Digital TV (DTV) broadcasters are going to win out over broadband Internet providers as an entertainment source for new customers, it has been claimed.
A new study maintains that "the idea that broadband Internet will encroach upon the world of TV and become a major media delivery service is no longer sustainable."
Only in the area of pornography will the ISPs win out but this will present them with a moral dilemma.
Published by UK-based Analysys, advisors in telecoms and new media, "Interactive Consumer Broadband: Sex, Sport and Shopping?" suggests telecoms operators and ISPs will "delude themselves" if they cling to the hope that rich media entertainment will deliver substantial revenues.

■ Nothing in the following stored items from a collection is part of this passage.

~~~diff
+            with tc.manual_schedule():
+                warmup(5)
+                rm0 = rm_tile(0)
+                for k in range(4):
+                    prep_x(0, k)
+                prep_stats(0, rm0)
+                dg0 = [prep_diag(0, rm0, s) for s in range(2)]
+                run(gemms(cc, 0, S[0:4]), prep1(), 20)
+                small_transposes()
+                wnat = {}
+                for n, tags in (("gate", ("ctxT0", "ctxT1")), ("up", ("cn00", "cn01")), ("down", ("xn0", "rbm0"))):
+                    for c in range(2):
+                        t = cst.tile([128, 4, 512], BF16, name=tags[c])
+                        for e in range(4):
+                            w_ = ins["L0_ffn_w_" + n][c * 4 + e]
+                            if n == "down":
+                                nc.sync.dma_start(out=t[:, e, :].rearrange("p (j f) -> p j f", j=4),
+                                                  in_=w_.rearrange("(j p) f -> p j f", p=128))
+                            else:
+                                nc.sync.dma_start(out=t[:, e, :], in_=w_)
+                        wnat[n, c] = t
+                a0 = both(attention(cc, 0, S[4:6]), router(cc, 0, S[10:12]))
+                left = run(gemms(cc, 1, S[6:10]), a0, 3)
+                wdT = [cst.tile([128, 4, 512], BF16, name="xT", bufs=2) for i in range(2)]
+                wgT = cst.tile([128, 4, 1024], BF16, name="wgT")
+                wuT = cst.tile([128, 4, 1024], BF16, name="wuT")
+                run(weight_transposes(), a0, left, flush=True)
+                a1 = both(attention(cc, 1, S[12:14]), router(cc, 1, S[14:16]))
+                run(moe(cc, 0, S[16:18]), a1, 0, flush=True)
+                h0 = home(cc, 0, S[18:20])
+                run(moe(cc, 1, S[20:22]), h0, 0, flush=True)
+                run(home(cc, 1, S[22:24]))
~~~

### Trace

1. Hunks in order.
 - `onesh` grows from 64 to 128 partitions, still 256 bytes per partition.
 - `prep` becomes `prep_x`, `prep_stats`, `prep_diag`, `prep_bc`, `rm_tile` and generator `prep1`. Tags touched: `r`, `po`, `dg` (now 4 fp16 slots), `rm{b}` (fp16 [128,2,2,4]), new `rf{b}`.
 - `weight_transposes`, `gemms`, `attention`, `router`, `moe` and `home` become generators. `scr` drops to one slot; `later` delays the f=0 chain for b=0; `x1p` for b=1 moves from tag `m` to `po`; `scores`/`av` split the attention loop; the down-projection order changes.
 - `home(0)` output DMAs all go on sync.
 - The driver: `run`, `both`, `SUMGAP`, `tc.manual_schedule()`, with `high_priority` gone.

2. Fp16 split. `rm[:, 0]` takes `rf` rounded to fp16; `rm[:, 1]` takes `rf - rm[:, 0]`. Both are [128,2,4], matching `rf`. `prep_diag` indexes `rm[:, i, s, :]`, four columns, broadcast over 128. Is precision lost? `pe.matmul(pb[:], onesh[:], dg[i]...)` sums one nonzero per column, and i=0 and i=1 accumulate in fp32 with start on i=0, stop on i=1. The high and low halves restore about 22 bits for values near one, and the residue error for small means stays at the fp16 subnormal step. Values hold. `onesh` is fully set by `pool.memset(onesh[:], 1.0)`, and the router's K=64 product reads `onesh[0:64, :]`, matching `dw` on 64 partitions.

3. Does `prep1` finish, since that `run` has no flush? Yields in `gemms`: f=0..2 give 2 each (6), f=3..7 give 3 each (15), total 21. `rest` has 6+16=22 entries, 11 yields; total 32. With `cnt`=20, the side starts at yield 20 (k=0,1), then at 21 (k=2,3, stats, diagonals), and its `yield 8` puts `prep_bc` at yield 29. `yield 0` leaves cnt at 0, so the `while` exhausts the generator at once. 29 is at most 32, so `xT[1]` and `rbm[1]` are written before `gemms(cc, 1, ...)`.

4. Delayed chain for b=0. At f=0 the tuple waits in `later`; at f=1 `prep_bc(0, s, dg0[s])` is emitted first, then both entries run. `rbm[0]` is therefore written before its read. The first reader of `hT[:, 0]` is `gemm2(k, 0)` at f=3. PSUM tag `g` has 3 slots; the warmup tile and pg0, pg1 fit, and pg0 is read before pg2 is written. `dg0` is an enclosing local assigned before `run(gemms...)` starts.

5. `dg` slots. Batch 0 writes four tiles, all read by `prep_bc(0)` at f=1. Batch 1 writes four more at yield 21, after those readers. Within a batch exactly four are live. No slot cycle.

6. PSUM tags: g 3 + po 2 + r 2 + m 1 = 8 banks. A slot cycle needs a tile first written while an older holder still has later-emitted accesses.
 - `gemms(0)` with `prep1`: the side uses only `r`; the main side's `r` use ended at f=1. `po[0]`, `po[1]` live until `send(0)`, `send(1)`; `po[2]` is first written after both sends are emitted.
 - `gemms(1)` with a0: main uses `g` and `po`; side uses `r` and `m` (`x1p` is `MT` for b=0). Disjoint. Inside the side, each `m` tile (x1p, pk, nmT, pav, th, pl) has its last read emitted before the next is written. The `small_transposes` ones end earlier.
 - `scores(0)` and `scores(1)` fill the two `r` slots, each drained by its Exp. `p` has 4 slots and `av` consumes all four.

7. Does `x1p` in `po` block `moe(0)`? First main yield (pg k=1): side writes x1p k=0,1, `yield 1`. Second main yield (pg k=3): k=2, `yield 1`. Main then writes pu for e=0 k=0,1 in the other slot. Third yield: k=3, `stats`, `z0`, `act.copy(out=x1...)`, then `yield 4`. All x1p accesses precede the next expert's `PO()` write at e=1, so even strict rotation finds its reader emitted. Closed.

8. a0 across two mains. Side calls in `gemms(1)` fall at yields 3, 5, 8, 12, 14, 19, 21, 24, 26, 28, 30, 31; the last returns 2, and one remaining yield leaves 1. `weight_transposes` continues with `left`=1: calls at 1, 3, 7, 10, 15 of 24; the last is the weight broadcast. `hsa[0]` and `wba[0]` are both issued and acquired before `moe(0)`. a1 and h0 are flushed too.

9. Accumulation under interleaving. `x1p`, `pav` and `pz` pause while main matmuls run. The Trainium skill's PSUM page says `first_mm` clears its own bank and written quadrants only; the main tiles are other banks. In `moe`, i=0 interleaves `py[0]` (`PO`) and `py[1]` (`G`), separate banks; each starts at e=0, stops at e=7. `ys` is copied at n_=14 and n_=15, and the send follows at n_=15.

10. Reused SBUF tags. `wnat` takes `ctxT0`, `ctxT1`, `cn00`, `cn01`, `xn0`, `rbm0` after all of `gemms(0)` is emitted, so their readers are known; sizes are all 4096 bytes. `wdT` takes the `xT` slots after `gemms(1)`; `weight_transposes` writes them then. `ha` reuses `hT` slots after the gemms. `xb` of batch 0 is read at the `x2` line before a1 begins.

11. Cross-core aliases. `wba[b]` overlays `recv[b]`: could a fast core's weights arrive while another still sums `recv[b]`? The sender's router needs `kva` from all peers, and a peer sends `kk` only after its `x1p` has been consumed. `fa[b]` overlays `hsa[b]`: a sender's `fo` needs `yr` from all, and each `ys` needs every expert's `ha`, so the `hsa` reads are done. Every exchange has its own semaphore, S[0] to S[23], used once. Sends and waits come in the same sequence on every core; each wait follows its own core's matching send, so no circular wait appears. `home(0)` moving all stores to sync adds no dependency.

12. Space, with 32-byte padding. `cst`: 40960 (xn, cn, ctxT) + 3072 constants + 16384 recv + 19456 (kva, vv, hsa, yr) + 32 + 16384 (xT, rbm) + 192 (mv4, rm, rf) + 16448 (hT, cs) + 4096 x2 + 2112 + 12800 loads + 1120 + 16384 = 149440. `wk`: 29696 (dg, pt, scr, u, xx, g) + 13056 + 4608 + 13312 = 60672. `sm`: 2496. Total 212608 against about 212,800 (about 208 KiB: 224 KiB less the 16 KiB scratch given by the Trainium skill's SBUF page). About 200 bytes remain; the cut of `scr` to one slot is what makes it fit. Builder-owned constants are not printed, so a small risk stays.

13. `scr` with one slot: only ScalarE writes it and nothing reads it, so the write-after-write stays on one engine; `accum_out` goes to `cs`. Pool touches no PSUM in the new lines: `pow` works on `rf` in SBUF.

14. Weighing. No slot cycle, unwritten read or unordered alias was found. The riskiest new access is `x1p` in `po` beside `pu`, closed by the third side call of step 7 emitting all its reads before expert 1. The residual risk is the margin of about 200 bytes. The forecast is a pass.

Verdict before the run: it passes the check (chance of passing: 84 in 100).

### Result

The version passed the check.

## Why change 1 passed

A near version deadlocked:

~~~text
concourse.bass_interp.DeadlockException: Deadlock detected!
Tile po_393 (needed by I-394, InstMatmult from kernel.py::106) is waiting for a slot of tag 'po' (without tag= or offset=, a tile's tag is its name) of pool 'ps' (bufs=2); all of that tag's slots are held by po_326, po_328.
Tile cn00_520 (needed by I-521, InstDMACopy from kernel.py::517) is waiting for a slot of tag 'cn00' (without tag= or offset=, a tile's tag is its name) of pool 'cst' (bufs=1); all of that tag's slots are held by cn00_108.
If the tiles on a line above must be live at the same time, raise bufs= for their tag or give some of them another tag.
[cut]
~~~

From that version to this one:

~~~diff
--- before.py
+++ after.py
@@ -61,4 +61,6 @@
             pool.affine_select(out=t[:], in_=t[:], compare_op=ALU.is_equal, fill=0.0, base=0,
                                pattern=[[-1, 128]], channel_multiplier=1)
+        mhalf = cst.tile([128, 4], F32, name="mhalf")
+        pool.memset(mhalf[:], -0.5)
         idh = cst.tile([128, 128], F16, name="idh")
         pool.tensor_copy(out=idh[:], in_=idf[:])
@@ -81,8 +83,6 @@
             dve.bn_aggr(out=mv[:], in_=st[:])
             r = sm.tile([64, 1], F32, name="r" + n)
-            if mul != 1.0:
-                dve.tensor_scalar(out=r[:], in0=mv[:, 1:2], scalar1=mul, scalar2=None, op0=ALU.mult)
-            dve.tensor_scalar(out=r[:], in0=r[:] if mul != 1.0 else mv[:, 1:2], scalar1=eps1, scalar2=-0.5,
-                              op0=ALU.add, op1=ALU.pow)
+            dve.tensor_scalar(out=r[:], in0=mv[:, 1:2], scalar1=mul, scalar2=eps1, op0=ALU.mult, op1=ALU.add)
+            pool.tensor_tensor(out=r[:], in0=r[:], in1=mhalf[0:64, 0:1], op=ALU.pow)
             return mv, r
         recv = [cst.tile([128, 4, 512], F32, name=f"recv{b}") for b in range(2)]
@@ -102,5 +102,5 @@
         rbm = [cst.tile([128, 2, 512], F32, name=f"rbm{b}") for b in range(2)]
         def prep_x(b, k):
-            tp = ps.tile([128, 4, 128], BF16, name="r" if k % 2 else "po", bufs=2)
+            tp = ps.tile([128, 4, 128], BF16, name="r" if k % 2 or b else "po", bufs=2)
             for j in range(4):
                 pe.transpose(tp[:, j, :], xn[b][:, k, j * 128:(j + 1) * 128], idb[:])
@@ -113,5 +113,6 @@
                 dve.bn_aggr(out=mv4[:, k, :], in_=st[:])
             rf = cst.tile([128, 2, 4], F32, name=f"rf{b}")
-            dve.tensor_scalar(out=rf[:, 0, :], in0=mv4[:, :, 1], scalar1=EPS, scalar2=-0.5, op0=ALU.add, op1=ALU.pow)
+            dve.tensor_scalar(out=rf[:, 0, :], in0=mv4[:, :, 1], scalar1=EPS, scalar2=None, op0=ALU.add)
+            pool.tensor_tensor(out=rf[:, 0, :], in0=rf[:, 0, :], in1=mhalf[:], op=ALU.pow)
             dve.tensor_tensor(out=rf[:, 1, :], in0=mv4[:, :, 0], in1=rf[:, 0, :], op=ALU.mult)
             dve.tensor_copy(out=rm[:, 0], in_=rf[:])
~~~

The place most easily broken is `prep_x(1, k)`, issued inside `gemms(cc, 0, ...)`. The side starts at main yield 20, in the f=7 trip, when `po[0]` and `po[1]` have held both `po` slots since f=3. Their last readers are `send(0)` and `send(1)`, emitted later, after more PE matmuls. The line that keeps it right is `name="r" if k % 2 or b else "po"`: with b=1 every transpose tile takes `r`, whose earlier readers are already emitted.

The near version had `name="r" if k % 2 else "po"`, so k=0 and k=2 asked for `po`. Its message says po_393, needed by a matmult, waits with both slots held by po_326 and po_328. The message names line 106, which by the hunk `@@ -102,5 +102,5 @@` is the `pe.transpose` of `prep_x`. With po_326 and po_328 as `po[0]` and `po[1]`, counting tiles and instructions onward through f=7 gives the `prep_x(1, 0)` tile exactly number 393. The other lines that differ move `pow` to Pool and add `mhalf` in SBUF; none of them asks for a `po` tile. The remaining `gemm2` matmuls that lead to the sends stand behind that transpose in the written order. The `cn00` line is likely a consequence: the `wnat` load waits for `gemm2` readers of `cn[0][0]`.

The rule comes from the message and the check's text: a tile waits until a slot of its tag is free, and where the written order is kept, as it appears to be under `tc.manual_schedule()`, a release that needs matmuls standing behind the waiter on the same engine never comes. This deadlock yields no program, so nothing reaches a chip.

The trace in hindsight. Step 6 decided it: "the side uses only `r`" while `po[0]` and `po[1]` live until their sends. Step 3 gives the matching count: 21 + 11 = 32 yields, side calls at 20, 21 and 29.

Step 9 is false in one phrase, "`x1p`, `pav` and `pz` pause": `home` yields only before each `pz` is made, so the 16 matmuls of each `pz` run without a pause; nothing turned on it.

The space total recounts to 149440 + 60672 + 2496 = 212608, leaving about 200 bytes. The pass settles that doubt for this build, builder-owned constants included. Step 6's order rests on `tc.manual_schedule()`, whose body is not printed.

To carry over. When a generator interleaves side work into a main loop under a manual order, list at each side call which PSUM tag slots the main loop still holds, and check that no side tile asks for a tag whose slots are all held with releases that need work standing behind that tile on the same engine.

In the battle for customer ownership and spend in the converging telecoms/broadcast arena, broadcasters will have the upper hand, it declares. The report says their cheaper, higher-quality multi-channel digital TV will be more attractive to consumers than the more interactive services that Internet players can offer.
For home entertainment, content will be key, and with most of it owned by the TV, film and media companies, wresting it away from these powerful players will be an insurmountable problem for all but the strongest telcos and ISPs.
The report says that Interactive TV is no longer taking its lead from the Internet and is developing service models better suited to its own technology and the context in which it is maturing.
"We can already see services such as Internet over TV and pseudo-Internet iTV walled gardens, for example BskyB's Open, being quickly superseded by services such as TV betting that draw directly upon the strength of the broadcast content," said report co-author, Robert Wood.
Pornography is one of the very few areas where broadband Web content will pay. For some adult content providers, such as Private Media, the promise of the Internet as an ideal delivery mechanism is already delivering margins higher than off-line alternatives.
However this success, says the report, presents service providers with a dilemma: they want the traffic and revenues but not the negative associations with public perceptions of pornography.
However, it adds that all is not lost for the telecoms operators and the ISPs and broadband Internet need not be banished to the bedroom.
Ultimately, the report states, the appeal of broadband Internet will have more to do with the dramatic improvement it makes to "narrowband content" such as shopping, news, infotainment and game-playing, than its ability to deliver video-based service.
The opportunity is there to begin to develop higher-quality, paid-for "narrowband" content and to charge for this by bundling access and exclusive content into monthly subscriptions.
According to the report, worldwide residential broadband Internet subscribers are set to increase from 6.2 million this year to 84 million in 2006. By steering a course between media (high bandwidth and low interactivity) and telecoms (low bandwidth and high interactivity), broadband ISPs can successfully exploit what the Internet as a medium does best, claims Analysys.